Verfahren nach Anspruch 35, in welchem der Peptidyltransferasebereich durch eine Anzahl von in Tabelle 5 angeführten Resten definiert ist.
Verfahren nach Anspruch 27, in welchem der ribofunktionelle Lokus mindestens einen Abschnitt eines A-Bereichs umfasst.
Verfahren nach Anspruch 37, in welchem der A-Bereich durch eine Anzahl von in Tabelle 6 angeführten Resten definiert ist.
Verfahren nach Anspruch 27 oder 37, in welchem der ribofunktionelle Lokus mindestens einen Abschnitt eines P-Bereichs umfasst.
Verfahren nach Anspruch 39, in welchem der P-Bereich durch eine Anzahl von in Tabelle 7 angeführten Resten definiert ist.
Verfahren nach Anspruch 27 oder 37, in welchem der ribofunktionelle Lokus mindestens einen Abschnitt eines Exit Tunnels für ein Polypeptid umfasst.

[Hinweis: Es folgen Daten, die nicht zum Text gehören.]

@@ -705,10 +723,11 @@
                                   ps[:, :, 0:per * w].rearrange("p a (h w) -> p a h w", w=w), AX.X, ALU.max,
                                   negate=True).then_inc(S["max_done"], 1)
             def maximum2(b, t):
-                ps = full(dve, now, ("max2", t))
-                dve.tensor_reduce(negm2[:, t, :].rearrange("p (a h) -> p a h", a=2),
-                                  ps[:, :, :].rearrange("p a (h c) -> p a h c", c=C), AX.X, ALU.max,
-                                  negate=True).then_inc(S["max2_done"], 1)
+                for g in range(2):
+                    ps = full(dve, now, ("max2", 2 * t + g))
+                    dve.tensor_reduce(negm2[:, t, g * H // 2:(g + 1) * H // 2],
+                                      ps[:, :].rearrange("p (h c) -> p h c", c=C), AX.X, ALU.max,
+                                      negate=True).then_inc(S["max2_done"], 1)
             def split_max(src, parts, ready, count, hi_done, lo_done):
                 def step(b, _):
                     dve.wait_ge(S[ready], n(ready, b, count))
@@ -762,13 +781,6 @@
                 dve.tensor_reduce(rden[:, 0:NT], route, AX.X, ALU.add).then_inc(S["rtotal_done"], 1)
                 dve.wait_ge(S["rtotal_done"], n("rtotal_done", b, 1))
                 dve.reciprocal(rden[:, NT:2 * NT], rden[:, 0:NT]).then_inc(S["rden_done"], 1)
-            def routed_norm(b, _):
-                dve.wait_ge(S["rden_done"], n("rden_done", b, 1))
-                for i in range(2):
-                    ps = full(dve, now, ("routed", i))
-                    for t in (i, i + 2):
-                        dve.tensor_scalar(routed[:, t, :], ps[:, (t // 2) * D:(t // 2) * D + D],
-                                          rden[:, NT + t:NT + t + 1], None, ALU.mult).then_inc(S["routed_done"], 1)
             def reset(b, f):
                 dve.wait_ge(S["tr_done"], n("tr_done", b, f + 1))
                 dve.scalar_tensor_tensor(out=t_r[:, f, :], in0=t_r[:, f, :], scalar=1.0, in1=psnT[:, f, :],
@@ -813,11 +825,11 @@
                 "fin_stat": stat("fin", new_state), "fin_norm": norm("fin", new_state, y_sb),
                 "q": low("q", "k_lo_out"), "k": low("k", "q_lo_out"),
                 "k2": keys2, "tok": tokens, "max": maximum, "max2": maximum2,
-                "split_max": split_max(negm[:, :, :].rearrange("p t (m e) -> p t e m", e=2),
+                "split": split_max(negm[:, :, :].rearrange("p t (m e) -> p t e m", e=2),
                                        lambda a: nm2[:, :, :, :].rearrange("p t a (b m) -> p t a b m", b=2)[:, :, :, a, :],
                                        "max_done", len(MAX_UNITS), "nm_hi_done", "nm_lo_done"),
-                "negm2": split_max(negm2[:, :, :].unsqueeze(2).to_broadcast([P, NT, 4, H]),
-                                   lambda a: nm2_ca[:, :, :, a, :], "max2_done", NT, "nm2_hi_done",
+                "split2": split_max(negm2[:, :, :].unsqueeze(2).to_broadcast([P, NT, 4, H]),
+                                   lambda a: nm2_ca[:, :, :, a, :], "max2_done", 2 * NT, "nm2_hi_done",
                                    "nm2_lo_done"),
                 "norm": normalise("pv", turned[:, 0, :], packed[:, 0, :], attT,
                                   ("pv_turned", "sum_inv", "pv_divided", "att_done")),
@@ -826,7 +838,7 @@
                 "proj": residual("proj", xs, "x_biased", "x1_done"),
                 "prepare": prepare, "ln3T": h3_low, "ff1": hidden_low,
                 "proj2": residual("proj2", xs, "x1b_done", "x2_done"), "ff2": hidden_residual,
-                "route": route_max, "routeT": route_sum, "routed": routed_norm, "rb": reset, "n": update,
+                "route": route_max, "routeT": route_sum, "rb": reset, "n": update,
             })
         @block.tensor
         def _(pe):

Verfahren nach Anspruch 41, in welchem der Exit Tunnel durch eine Anzahl von in Tabelle 8, Tabelle 9 oder Tabelle 10 wiedergegebenen Resten definiert ist.
Verfahren nach Anspruch 39, in welchem der ribofunktionelle Lokus mindestens einen Abschnitt eines Exit Tunnels für ein Polypeptid umfasst.
Verfahren nach Anspruch 43, in welchem der Exit Tunnel durch eine Anzahl von in Tabelle 8, Tabelle 9 oder Tabelle 10 wiedergegebenen Resten definiert ist.
Verfahren nach Anspruch 27, in welchem der Exit Tunnel durch eine Anzahl von in Tabelle 11, Tabelle 12, Tabelle 13, Tabelle 14, Tabelle 15, Tabelle 16 oder Tabelle 17 wiedergegebenen Resten definiert ist.
Verfahren nach jedem der Ansprüche 27 bis 45, in welchem das Molekülmodell eine Elektronenform aufweist.
Verfahren nach Anspruch 27, in welchem das in Schritt (a)(ii) erstellte Molekülmodell durch Homology Modeling gewonnen wird.
Verfahren nach Anspruch 27, in welchem das in Schritt (a)(ii) erstellte Molekülmodell durch Molecular Replacement gewonnen wird.
Verfahren nach Anspruch 27, in welchem das Molekülmodell Reste umfasst, welche unter prokaryotischen Organismen konserviert sind.
Verfahren nach Anspruch 27, in welchem das Molekülmodell einen Rest umfasst, welcher in einem prokaryotischen Ribosom vorkommt, in einem eukaryotischen Ribosom aber fehlt.
Verfahren nach Anspruch 50, in welchem das eukaryotische Ribosom ein Ribosom von Säugetieren ist.